ElevenLabs Conversational AI SDK for Android (Kotlin)

Official ElevenLabs Conversational SDK for Android.

Features

  • Audio‑first, low‑latency sessions over LiveKit (WebRTC)
  • Public agents (token fetched client‑side from agentId) and private agents (pre‑issued conversationToken)
  • Strongly‑typed events and callbacks (connect, messages, mode changes, feedback availability, unhandled client tools)
  • Data channel messaging (user message, contextual update, user activity/typing)
  • Feedback (like/dislike) associated with agent responses
  • Microphone mute/unmute control

Installation

Add Maven Central and the SDK dependency to your Gradle configuration.

settings.gradle.kts

pluginManagement {
    repositories {
        gradlePluginPortal()
        google()
        mavenCentral()
    }
}

dependencyResolutionManagement {
    repositoriesMode.set(RepositoriesMode.FAIL_ON_PROJECT_REPOS)
    repositories {
        google()
        mavenCentral()
    }
}

app/build.gradle.kts

dependencies {
    // ElevenLabs Conversational AI SDK (Android)
    implementation("io.elevenlabs:elevenlabs-android:<latest>")

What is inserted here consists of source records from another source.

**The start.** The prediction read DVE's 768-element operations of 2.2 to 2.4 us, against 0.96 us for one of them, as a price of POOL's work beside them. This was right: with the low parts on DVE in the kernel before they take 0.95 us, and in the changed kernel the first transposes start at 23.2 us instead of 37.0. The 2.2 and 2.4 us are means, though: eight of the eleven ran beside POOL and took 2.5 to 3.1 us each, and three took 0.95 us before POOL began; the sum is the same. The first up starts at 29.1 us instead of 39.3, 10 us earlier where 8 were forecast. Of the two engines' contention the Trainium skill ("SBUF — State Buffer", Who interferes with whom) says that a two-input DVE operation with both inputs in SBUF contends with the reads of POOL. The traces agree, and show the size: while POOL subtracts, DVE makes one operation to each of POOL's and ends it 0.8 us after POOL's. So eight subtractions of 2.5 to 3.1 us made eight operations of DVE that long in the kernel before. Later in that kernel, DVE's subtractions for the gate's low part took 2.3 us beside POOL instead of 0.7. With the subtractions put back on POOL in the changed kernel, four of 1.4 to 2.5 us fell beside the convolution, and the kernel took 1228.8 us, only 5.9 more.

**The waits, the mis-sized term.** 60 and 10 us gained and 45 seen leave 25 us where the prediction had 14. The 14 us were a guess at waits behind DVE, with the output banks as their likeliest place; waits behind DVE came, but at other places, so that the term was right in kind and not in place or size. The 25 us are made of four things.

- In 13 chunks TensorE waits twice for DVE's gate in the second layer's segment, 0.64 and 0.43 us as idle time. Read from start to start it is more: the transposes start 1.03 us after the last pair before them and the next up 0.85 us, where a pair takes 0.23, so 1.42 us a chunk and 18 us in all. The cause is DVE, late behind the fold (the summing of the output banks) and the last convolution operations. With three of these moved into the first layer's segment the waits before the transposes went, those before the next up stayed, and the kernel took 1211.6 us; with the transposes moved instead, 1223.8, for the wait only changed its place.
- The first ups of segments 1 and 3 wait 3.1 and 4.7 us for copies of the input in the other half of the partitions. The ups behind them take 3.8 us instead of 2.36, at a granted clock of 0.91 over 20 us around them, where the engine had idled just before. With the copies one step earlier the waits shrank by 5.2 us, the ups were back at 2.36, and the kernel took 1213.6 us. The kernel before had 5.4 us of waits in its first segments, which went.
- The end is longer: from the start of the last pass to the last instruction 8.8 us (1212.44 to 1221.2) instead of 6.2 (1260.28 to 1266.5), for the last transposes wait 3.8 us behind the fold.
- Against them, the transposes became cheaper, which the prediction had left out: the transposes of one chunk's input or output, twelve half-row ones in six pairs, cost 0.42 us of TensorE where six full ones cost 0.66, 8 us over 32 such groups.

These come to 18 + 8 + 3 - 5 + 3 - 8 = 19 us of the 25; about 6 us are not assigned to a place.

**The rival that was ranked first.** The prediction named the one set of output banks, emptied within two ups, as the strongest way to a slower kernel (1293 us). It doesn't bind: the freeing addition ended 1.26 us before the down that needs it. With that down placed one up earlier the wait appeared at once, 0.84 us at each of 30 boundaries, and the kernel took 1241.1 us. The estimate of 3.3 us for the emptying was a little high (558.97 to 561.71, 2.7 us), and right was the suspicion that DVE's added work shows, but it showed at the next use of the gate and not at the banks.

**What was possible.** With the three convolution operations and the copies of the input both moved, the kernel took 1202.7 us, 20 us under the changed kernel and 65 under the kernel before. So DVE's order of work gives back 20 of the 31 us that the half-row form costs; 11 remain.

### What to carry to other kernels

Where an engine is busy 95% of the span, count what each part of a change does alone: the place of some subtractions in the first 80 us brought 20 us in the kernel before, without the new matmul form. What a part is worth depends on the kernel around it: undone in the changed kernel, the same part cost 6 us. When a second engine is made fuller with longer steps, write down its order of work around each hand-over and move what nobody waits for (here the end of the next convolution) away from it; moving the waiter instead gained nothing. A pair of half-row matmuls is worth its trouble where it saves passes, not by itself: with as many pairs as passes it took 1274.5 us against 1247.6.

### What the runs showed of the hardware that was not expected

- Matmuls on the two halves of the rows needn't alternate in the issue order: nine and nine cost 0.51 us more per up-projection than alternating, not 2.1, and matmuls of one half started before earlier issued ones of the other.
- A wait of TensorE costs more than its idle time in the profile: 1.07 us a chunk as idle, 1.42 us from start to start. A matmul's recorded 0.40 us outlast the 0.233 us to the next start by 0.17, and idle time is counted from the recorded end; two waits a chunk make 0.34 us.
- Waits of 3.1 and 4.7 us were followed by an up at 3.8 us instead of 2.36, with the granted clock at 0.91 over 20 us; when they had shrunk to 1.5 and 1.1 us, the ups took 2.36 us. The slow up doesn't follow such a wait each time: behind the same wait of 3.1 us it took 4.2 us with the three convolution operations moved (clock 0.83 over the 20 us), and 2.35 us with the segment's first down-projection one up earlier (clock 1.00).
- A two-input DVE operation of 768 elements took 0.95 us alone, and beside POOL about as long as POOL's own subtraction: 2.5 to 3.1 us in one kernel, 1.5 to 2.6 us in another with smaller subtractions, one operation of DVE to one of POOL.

    // Kotlin coroutines, AndroidX, etc., as needed by your app
}

Permissions

Add microphone permission to your AndroidManifest.xml:

<uses-permission android:name="android.permission.RECORD_AUDIO" />
<uses-permission android:name="android.permission.INTERNET" />
<uses-permission android:name="android.permission.ACCESS_NETWORK_STATE" />

Request runtime permission before starting a voice session. Camera permission is NOT required by this SDK.


Quick Start

Start a conversation session with either:

  • Public agent: pass agentId
  • Private agent: pass conversationToken provisioned from your backend (never ship API keys).

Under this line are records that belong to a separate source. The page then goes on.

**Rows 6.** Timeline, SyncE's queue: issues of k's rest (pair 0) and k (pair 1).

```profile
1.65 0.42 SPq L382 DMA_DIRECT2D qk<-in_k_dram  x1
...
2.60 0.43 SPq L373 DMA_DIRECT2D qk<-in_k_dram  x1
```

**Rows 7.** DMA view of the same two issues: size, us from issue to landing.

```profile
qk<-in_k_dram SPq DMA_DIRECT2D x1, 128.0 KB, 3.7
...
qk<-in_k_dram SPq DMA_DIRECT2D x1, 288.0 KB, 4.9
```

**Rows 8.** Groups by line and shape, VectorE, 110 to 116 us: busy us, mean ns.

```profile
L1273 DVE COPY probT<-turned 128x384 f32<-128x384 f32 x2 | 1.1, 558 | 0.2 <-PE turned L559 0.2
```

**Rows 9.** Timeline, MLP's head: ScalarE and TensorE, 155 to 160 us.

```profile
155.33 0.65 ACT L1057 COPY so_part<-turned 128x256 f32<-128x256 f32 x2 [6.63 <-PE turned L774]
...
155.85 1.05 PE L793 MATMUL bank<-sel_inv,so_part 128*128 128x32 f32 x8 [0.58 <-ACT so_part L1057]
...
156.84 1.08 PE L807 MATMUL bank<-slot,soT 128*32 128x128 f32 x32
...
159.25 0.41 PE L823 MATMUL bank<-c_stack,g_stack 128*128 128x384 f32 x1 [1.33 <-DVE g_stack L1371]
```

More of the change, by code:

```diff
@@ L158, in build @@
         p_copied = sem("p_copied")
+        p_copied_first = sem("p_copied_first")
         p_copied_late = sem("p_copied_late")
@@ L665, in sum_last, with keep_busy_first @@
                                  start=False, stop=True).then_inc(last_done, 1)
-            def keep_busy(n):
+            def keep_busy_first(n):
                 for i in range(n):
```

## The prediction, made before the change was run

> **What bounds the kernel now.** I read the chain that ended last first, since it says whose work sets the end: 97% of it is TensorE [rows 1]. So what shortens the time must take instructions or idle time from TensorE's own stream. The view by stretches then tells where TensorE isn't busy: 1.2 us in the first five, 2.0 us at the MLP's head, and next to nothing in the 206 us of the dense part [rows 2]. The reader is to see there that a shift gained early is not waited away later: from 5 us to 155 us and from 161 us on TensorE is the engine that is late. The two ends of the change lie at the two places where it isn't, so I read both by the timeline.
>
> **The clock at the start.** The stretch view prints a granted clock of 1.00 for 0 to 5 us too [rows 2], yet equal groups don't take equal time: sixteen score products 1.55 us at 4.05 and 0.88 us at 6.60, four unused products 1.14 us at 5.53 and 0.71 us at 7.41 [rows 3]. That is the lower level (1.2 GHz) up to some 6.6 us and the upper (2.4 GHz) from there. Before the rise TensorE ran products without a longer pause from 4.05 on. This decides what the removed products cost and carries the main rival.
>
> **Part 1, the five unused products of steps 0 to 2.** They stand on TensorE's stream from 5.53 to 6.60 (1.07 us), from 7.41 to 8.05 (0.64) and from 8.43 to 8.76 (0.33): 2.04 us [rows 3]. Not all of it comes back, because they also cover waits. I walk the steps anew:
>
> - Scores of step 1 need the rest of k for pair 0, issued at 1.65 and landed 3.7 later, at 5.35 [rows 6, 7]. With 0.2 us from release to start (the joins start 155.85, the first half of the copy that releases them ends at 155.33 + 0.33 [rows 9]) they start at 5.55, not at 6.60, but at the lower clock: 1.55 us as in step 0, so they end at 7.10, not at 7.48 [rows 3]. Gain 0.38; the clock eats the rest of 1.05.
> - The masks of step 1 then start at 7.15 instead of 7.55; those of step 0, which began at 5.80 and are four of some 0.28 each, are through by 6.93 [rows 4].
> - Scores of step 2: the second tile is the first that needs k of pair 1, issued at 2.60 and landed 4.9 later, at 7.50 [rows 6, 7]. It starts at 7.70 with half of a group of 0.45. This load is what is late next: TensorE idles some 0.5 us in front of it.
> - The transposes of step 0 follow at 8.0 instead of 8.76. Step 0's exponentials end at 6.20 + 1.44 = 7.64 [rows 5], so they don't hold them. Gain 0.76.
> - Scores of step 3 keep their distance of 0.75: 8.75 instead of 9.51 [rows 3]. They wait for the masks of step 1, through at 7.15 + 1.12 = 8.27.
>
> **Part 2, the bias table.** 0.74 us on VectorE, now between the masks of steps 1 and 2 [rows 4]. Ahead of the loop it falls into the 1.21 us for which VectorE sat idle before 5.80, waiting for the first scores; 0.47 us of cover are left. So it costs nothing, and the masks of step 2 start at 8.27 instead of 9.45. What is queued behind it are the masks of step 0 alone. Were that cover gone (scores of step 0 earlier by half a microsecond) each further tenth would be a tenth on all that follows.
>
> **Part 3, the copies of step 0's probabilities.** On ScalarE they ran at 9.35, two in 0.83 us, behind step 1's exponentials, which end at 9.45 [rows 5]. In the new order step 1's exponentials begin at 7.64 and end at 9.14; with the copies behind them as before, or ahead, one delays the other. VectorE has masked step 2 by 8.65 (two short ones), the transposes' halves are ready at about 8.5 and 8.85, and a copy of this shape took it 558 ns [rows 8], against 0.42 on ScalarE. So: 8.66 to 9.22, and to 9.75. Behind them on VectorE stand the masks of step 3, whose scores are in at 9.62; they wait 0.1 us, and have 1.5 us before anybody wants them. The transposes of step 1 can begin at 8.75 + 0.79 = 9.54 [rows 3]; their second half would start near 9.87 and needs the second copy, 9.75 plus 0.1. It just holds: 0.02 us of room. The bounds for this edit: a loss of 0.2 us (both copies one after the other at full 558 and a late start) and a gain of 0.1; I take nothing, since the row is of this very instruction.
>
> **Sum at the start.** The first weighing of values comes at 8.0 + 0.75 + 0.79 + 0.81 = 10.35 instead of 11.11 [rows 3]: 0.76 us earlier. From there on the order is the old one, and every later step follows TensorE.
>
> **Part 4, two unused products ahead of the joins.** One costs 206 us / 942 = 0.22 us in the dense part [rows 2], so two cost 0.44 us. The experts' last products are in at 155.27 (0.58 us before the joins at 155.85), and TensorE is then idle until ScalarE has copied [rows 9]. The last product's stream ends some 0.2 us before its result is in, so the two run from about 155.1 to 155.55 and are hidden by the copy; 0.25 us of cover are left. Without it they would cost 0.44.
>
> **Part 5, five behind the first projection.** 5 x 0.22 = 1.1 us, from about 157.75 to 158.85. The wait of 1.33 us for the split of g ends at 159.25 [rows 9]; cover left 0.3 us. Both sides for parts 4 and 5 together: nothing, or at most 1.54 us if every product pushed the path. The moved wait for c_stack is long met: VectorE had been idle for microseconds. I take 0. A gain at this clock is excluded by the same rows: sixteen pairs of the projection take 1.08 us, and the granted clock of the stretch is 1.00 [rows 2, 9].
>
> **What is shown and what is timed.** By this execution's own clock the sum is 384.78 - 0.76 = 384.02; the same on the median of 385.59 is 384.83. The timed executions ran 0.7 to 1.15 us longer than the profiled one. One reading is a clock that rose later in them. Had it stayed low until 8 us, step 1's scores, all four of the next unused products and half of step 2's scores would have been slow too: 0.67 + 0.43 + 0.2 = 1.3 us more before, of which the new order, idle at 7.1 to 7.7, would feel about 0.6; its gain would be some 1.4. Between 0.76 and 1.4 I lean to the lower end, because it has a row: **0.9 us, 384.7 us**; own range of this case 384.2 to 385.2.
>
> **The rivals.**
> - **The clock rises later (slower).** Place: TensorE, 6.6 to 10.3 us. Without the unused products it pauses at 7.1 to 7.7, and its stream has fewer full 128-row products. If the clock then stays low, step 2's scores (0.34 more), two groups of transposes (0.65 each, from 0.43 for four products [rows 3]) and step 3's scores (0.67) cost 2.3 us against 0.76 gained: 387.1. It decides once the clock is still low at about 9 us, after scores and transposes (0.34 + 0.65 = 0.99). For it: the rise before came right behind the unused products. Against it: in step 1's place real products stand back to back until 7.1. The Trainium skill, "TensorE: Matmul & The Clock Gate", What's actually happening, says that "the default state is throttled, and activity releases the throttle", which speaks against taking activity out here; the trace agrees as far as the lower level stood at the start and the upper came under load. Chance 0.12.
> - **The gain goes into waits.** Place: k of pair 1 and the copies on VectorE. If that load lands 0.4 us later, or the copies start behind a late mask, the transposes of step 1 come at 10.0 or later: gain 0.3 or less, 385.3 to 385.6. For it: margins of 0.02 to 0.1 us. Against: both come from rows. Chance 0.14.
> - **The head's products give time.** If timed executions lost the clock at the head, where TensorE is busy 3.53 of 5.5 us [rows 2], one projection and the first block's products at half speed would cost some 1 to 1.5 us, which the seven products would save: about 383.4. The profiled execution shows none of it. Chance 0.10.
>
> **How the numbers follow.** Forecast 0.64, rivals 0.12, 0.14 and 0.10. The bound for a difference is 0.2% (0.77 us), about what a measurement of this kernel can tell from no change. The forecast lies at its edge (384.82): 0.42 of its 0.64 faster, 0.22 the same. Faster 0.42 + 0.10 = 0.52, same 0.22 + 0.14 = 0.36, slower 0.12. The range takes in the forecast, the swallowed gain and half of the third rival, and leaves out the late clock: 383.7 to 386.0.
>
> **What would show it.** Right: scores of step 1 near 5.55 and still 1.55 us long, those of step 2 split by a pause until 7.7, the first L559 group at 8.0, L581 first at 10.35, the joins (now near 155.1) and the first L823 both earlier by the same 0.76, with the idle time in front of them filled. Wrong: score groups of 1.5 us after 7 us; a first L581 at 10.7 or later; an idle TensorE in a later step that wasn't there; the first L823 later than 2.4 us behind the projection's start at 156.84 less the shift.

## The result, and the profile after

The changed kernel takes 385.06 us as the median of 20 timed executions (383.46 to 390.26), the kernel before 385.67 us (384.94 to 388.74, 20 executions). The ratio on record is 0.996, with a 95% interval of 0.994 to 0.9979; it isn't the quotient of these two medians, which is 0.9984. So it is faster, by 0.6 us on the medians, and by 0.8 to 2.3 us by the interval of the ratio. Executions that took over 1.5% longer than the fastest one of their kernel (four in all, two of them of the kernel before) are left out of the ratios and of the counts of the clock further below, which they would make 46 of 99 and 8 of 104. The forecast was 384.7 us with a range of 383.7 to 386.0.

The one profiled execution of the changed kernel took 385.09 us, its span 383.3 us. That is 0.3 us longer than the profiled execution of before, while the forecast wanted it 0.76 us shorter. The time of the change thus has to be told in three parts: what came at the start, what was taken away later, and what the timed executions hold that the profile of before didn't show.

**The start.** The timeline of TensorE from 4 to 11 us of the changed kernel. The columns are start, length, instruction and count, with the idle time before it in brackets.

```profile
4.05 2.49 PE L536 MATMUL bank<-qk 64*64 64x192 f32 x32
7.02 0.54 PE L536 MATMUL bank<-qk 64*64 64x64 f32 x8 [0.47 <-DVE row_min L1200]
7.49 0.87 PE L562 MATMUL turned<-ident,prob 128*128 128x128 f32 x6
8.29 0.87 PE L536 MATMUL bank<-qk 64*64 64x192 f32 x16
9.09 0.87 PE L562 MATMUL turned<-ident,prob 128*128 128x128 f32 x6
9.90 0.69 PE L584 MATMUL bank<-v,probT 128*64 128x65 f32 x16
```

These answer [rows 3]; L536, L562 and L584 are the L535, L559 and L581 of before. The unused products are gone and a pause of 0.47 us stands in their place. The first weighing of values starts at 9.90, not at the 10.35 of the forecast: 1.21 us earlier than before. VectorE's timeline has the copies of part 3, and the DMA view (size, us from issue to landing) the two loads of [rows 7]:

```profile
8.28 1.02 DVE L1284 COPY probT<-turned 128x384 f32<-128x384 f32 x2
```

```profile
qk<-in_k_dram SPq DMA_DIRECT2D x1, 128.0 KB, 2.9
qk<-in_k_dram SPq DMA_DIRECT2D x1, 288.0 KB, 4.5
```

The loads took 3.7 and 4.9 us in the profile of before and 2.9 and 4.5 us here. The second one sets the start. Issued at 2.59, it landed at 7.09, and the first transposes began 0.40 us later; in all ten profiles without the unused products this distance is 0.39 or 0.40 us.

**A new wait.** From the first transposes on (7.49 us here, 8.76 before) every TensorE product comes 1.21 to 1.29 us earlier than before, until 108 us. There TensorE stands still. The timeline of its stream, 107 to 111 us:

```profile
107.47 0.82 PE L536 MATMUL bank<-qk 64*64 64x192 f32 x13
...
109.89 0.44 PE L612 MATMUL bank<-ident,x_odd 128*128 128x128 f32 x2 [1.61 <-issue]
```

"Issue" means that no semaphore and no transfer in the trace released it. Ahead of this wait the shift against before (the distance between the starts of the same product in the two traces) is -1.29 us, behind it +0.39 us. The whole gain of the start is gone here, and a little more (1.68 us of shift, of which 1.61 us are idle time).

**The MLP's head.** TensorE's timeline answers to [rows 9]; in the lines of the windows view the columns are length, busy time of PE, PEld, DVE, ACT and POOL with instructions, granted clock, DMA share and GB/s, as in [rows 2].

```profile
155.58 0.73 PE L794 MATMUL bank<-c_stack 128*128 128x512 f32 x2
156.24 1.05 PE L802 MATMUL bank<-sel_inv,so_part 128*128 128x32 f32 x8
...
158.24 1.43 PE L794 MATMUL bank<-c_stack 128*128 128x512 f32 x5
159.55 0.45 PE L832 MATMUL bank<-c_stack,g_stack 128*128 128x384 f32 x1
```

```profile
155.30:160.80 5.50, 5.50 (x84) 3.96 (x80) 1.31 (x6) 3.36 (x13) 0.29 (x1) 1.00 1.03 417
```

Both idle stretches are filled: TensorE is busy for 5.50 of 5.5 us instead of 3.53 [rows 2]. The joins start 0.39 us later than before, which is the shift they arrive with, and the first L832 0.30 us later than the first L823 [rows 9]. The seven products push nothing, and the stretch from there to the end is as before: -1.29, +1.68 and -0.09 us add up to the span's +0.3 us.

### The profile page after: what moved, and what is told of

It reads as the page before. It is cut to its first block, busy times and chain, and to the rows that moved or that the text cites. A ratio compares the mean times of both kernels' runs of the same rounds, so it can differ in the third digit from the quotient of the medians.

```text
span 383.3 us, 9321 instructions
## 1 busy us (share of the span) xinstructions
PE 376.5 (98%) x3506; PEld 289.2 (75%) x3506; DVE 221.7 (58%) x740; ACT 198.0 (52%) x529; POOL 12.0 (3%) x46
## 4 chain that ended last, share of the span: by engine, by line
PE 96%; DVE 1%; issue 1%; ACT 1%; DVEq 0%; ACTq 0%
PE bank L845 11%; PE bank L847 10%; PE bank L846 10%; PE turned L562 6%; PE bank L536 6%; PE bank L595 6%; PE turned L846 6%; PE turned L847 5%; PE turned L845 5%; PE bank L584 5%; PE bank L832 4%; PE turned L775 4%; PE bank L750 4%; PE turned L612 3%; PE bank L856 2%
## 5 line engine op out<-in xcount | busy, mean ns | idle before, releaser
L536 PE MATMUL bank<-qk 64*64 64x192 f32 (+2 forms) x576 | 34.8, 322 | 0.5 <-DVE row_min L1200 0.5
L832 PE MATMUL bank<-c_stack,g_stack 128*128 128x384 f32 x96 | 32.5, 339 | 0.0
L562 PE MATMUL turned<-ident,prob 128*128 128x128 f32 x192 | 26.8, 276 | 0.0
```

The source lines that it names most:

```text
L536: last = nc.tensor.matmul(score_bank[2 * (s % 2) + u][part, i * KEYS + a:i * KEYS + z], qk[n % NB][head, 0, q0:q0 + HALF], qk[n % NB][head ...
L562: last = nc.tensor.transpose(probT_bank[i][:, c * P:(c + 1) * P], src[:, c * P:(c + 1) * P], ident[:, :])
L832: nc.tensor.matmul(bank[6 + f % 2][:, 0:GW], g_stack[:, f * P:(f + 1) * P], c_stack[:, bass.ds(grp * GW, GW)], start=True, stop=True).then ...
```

Kotlin (Application/Activity)

import io.elevenlabs.ConversationClient
import io.elevenlabs.ConversationConfig
import io.elevenlabs.ConversationSession
import io.elevenlabs.ClientTool
import io.elevenlabs.ClientToolResult

// Start a public agent session (token generated for you)
val config = ConversationConfig(
    agentId = "<your_public_agent_id>", // OR conversationToken = "<token>"
    userId = "your-user-id",
    // Optional callbacks
    onConnect = { conversationId ->
        // Connected, you can store conversationId via session.getId() too
    },
    onMessage = { source, messageJson ->
        // Raw JSON messages from data channel; useful for logging/telemetry
    },
    onModeChange = { mode ->
        // "speaking" | "listening" — drive UI indicators
    },
    onStatusChange = { status ->
        // "connected" | "connecting" | "disconnected"
    },
    onCanSendFeedbackChange = { canSend ->
        // Enable/disable thumbs up/down
    },
    onUnhandledClientToolCall = { call ->
        // Agent requested a client tool not registered on the device
    },
    onVadScore = { score ->
        // Voice Activity Detection score, range from 0 to 1 where higher values indicate higher confidence of speech
    }
    // List of client tools the agent can invoke
    clientTools = mapOf(
        "logMessage" to object : ClientTool {
            override suspend fun execute(parameters: Map<String, Any>): ClientToolResult? {
                val message = parameters["message"] as? String

                Log.d("ExampleApp", "[INFO] Client Tool Log: $message")
                return ClientToolResult.success("Message logged successfully")
            }
        }
    ),
)

> **Note:** If a tool is configured with `expects_response=false` on the server, return `null` from `execute` to skip sending a tool result back to the agent.

// In an Activity context
val session: ConversationSession = ConversationClient.startSession(config, this)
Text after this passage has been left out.